А может, я и не умирал. Умершему как испытывать земные страсти? Любовь к родителям? Беспокойство из-за бомбежек? Умирать — это ведь означает высвобождаться из циклов жизни, освобождаться от сердцебиений. Каким бы адским ни оказался ад, я смог бы видеть со звездного расстояния то, чем я был, чем являлся. Ад — не сдирание кожи в горячей смоле. Ад — это зрелище зол, которые ты натворил в жизни. От этого зрелища не освободишься вовек. И ты это знаешь. Но сам ты — чистейший дух. Я же, наоборот, не только все помню, но и переживаю: кошмары, привязанности, радость.
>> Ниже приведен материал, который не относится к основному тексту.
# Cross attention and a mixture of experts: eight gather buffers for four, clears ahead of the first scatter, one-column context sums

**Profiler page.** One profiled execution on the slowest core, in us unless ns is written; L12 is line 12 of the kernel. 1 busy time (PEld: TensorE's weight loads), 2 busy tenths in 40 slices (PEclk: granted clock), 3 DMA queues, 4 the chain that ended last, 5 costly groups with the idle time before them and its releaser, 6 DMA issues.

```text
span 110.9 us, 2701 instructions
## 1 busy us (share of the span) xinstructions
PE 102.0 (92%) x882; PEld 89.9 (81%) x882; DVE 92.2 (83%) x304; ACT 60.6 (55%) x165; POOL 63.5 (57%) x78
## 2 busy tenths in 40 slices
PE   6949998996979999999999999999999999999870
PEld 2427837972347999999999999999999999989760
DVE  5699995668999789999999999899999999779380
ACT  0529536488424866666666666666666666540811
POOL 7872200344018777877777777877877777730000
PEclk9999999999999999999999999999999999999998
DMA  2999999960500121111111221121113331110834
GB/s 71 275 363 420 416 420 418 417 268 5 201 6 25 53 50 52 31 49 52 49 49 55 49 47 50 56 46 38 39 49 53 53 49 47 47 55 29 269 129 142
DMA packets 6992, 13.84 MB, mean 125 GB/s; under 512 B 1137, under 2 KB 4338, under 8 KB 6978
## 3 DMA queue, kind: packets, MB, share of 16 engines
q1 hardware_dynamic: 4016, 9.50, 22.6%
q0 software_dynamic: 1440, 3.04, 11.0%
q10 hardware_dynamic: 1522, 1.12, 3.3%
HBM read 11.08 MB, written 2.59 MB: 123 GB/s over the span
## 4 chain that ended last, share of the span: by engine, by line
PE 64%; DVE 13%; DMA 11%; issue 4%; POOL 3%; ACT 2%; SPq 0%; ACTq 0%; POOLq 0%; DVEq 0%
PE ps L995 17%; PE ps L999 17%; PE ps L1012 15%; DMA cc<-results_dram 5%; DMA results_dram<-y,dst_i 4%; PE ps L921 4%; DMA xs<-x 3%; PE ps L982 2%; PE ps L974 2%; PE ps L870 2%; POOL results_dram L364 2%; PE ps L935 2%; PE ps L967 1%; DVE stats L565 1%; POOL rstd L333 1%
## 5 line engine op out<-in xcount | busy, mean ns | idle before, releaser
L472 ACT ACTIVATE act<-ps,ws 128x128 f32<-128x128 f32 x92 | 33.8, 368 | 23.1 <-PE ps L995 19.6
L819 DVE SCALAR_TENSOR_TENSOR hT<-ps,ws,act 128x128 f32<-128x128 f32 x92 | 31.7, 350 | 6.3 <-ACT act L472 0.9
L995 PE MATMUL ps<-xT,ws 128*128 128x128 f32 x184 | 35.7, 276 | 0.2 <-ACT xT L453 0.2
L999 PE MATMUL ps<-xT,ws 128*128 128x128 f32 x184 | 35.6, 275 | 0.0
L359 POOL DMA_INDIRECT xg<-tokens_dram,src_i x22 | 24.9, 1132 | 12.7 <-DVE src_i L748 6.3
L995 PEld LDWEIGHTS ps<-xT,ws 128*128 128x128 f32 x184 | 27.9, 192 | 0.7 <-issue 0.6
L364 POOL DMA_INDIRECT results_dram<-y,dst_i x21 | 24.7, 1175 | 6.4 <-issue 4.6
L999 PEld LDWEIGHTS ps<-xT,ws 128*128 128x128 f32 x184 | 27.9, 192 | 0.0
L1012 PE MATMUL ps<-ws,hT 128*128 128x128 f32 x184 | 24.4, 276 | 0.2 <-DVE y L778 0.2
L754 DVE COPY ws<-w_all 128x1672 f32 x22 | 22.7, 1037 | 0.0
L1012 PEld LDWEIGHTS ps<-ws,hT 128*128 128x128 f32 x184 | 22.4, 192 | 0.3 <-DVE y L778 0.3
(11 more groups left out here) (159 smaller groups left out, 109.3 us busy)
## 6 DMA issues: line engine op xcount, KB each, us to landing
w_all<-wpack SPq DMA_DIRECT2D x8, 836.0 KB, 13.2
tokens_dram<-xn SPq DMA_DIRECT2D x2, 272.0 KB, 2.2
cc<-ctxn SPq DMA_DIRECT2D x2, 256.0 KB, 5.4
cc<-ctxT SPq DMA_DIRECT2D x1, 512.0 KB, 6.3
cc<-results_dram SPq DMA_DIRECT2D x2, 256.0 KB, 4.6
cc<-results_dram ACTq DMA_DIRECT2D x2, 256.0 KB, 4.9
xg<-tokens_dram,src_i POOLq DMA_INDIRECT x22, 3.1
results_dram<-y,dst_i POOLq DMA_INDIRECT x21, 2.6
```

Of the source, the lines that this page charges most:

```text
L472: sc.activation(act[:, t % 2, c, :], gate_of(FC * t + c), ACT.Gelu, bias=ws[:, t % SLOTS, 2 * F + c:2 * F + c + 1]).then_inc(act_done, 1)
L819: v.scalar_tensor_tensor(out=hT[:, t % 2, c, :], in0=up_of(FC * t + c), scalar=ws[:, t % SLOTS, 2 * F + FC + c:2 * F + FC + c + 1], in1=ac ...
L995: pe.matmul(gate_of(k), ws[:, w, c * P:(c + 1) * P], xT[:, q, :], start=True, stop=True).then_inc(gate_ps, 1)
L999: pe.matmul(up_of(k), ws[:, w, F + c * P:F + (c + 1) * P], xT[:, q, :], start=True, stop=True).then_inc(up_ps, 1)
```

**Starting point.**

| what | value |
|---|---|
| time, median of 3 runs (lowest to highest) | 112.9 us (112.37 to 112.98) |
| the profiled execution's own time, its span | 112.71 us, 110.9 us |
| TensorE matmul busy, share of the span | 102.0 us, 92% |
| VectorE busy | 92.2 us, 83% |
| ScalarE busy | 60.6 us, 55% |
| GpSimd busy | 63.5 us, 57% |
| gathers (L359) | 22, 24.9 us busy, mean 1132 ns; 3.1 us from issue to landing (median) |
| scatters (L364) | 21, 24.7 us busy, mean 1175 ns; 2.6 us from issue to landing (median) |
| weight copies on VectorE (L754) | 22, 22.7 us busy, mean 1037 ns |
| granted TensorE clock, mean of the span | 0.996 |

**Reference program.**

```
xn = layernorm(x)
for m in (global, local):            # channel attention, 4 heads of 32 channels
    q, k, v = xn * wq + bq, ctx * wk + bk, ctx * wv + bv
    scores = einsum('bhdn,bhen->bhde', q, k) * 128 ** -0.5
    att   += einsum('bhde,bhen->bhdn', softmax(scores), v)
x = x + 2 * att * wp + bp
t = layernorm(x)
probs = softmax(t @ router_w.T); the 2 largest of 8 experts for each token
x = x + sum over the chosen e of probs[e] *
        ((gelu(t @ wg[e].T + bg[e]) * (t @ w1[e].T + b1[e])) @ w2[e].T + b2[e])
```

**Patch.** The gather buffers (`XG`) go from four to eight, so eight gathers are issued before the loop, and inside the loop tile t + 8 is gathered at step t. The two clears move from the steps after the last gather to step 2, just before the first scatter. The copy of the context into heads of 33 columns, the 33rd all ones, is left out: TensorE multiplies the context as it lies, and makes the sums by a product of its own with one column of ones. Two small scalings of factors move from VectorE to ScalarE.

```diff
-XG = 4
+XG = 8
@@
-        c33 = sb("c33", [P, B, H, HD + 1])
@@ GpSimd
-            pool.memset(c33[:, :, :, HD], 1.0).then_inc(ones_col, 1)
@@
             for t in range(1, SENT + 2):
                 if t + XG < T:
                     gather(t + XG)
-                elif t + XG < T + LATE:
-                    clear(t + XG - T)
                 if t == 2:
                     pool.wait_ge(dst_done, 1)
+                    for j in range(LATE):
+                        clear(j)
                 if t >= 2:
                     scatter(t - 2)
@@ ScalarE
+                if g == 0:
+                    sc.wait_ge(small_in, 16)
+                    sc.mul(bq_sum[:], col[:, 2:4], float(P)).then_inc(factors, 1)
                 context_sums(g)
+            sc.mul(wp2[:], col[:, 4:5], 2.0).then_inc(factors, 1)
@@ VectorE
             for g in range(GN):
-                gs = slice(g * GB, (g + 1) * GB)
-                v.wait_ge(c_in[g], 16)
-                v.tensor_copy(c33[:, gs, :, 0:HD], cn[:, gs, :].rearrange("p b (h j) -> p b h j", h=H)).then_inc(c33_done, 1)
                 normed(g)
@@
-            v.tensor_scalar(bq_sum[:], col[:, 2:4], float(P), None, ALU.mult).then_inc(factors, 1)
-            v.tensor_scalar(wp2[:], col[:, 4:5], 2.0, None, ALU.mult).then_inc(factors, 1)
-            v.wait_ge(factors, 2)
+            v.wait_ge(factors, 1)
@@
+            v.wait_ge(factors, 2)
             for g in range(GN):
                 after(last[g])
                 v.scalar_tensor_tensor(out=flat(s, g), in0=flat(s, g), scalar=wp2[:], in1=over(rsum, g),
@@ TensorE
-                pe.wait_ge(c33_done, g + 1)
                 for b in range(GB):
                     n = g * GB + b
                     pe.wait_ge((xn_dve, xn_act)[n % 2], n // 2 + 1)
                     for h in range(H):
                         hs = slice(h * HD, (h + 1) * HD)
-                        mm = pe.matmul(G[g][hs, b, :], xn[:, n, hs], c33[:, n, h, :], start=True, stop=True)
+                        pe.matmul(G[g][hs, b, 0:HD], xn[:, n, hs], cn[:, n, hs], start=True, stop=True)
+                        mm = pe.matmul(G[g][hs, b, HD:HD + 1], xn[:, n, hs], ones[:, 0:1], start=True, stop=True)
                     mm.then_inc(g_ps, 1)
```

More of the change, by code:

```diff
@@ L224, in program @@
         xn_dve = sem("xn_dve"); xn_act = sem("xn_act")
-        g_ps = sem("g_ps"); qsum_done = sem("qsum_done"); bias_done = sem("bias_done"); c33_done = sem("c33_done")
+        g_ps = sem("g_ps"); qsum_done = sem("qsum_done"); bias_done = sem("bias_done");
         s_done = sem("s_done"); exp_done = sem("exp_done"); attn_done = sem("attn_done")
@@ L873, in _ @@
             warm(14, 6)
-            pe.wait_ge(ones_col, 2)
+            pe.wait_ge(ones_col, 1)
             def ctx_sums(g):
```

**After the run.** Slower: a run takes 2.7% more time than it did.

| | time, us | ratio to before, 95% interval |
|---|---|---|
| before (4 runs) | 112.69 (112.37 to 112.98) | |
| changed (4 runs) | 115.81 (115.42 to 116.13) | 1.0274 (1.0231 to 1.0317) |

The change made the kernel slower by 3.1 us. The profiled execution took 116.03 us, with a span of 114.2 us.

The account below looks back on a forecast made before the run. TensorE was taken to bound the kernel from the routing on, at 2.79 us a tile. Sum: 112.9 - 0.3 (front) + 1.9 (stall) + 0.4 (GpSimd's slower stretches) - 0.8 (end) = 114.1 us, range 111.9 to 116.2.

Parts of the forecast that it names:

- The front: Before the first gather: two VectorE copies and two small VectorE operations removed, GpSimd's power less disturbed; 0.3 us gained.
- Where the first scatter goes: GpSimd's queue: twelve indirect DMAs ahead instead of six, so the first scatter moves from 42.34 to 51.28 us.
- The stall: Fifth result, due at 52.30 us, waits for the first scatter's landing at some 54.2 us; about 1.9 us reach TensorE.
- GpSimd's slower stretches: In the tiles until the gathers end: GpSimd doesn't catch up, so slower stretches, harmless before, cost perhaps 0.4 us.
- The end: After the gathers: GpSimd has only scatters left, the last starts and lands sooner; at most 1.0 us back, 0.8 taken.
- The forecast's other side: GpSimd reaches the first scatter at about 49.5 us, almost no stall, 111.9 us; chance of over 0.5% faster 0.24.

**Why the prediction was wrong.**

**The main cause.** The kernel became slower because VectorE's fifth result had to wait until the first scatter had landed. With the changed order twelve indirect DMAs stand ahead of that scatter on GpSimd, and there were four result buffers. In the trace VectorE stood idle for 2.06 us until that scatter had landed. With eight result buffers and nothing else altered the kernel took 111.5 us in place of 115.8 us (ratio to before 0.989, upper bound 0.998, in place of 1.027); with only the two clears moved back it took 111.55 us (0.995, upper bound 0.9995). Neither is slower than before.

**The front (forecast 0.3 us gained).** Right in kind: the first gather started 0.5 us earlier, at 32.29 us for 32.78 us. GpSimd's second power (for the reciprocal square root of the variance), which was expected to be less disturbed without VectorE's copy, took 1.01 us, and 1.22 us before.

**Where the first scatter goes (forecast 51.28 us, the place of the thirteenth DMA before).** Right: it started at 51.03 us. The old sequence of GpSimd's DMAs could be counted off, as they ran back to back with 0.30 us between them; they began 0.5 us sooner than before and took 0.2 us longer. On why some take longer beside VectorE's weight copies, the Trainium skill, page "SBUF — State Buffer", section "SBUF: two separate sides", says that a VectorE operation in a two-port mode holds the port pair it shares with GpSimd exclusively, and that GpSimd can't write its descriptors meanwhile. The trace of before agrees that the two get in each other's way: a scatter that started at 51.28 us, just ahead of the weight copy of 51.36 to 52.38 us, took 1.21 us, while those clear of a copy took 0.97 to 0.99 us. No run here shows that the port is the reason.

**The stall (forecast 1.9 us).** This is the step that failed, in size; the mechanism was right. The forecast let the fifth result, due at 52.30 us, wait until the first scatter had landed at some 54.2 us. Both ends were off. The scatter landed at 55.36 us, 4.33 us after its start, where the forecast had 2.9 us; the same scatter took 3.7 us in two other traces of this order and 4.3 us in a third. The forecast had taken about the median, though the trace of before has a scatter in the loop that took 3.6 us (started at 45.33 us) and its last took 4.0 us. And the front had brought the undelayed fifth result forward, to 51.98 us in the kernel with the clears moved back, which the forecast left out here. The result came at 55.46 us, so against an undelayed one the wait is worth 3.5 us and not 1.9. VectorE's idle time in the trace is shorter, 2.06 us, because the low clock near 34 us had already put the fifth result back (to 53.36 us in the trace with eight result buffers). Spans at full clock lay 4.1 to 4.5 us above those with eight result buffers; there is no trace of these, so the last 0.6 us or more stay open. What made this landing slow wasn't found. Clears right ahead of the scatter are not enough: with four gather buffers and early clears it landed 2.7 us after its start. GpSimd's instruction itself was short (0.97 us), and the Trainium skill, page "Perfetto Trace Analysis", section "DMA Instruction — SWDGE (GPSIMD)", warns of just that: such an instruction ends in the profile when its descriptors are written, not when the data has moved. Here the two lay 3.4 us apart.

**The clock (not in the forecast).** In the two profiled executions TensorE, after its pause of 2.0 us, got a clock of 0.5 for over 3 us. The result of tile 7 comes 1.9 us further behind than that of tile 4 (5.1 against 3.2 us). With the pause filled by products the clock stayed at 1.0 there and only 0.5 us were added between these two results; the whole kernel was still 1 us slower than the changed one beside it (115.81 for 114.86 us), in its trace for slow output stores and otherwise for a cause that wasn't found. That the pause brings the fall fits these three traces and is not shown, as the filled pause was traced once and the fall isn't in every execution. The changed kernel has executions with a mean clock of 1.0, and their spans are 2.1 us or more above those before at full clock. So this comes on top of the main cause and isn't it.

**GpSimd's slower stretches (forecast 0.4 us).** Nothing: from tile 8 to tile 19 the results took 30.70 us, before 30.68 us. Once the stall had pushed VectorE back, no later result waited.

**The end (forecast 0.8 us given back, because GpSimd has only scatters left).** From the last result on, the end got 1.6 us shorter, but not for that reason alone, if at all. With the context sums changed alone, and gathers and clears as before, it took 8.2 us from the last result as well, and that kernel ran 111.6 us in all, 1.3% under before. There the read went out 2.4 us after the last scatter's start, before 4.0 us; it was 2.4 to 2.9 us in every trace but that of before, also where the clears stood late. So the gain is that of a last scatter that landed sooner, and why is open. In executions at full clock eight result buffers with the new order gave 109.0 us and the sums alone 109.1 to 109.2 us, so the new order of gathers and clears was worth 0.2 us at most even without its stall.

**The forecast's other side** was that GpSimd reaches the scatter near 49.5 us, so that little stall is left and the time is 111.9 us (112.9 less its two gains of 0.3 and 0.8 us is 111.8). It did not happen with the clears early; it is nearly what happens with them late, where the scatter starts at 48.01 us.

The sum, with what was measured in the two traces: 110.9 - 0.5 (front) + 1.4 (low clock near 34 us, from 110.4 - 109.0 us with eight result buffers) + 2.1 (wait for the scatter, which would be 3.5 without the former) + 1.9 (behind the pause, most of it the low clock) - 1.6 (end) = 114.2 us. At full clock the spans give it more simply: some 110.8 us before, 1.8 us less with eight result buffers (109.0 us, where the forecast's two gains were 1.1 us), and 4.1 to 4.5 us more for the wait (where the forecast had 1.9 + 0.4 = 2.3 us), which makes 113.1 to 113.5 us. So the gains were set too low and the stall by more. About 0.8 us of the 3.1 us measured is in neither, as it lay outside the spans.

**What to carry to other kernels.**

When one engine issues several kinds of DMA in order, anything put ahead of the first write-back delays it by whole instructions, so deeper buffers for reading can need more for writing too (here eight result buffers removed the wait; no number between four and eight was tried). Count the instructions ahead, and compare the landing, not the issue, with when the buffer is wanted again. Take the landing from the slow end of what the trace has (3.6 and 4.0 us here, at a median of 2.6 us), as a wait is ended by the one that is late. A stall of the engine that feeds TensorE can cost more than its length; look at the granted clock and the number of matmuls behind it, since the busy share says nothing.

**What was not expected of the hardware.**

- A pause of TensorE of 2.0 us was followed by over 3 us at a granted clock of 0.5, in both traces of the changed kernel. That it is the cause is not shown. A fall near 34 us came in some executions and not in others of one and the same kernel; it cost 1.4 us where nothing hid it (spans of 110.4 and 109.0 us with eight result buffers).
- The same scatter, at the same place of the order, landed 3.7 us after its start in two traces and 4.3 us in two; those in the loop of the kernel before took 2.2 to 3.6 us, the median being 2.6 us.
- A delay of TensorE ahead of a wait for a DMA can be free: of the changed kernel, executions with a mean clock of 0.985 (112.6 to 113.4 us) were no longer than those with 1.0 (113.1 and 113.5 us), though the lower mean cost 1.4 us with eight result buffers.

Не ощущаю тела, но сохраняю память о своем теле, и мучаюсь, как будто тело все еще при мне. Так люди, у которых ампутировали ногу, продолжают чувствовать фантомную боль.
Начнем сначала. Так. У меня случился повторный инсульт, тяжелее первого. Я перевозбудился сперва от мечтаний о Лиле, а после — от находки in-folio. Давление подскочило до невообразимой степени, бац — и теперь я в коме.
Родные и близкие, Паола, дочки (и Гратароло, который себе простить не может, что выпустил меня из клиники и разрешил уехать, вместо того чтобы держать под наблюдением, по меньшей мере, месяцев шесть) полагают, что я в глубокой коме. Энцефалограмма показывает, что мозг совершенно бездеятелен, и они терзают себя вопросами — отключить ли аппарат или сохранять меня в этом виде бог знает сколько месяцев и лет. Паола держит меня за руку, Карла с Николеттой ставят пластинки, потому что они прочитали в книгах, что в случае комы какая-то музыка, или голос, или вообще какой-то неожиданный стимул могут человека разбудить и возвратить к жизни. И они будут упорно бороться год за годом, кормить меня через трубочку. Человек с минимальным достоинством, если бы мог, сказал бы, что с этим надо кончать немедленно, бедные девочки, для вас, конечно, это будет очень даже тяжело, но все-таки освободитесь. Следует срочно отключать аппарат. Но — ужас! Я не в состоянии донести до них эту мысль!